Emerging Trends in Digital Infrastructure: Beyond Moore's Law, Chiplet, and Compute‑in‑Memory

The source material, drawn from the 2023 Digital Infrastructure Technology Trends Whitepaper, outlines how emerging high‑performance computing workloads—AI models like ChatGPT, AR/VR, and genomic analysis—are driving unprecedented demand for compute power, outpacing the historical growth rate of Moore's Law.

More Moore : Continues to increase transistor density using advanced structures such as FinFET, Gate‑All‑Around (GAA), nanowires, and nanosheets, potentially achieving more than a five‑fold density increase, though at significant cost and power challenges.

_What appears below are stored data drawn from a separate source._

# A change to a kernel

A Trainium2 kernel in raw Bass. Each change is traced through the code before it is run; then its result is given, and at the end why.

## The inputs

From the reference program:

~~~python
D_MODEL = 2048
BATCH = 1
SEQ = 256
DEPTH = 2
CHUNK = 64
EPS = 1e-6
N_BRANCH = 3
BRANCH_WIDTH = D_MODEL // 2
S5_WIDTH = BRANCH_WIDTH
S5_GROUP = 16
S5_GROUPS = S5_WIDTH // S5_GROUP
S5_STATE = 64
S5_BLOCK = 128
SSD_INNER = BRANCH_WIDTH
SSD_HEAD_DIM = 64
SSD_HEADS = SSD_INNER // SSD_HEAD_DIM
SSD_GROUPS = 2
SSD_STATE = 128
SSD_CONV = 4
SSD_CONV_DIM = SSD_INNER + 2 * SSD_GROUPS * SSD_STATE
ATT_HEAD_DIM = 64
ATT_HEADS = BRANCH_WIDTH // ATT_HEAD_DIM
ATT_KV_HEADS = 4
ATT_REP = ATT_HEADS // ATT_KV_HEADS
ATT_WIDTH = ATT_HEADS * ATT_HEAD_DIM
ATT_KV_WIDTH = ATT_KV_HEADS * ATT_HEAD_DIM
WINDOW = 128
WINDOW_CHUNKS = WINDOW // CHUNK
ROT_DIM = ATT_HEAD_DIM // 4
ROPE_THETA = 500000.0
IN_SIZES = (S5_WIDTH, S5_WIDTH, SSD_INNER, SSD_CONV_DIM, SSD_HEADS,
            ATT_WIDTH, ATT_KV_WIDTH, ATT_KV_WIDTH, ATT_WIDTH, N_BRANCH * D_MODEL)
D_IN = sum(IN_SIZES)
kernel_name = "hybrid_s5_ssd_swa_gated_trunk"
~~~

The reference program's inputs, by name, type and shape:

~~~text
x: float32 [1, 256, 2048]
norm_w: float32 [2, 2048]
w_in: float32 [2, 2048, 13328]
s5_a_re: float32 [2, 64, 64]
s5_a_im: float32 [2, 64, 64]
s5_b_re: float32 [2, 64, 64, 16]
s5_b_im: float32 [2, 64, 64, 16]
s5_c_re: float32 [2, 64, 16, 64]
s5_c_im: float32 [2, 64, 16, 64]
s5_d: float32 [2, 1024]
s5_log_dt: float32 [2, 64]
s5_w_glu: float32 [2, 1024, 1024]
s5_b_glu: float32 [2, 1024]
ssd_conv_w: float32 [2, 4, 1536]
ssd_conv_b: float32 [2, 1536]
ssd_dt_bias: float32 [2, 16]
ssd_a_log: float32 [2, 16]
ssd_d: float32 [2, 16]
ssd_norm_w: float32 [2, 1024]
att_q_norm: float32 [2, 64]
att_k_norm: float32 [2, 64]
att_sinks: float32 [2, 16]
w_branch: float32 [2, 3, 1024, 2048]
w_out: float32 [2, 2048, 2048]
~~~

Beyond CMOS : Explores non‑CMOS materials and processes, including carbon nanotubes, molybdenum disulfide, and quantum tunneling mechanisms, which remain experimental and face long‑term maturity hurdles.

Chip Architecture – DSA, 3D Stacking & Chiplet : Domain‑Specific Architectures (DSA) tailor resources to particular applications, offering performance comparable to ASICs with greater flexibility. 3D stacking adds vertical integration without enlarging the footprint, improving integration density and energy efficiency. Chiplet technology modularizes chip design, allowing heterogeneous process nodes for core logic and peripheral interfaces, reducing cost and improving yield, while facing interconnect challenges addressed by the UCIe alliance.

Compute‑in‑Memory (CiM) : Described across three layers—system, architecture, and microarchitecture. Near‑memory computing inserts processing logic between traditional compute and storage, reducing data movement and latency. In‑memory computing embeds compute engines within DRAM, enabling matrix‑vector multiply‑accumulate operations directly in the memory array using DAC/ADC conversion and Kirchhoff’s law for accumulation. In‑memory computing integrates compute and storage at the microarchitectural level, leveraging both conventional and emerging non‑volatile memory technologies.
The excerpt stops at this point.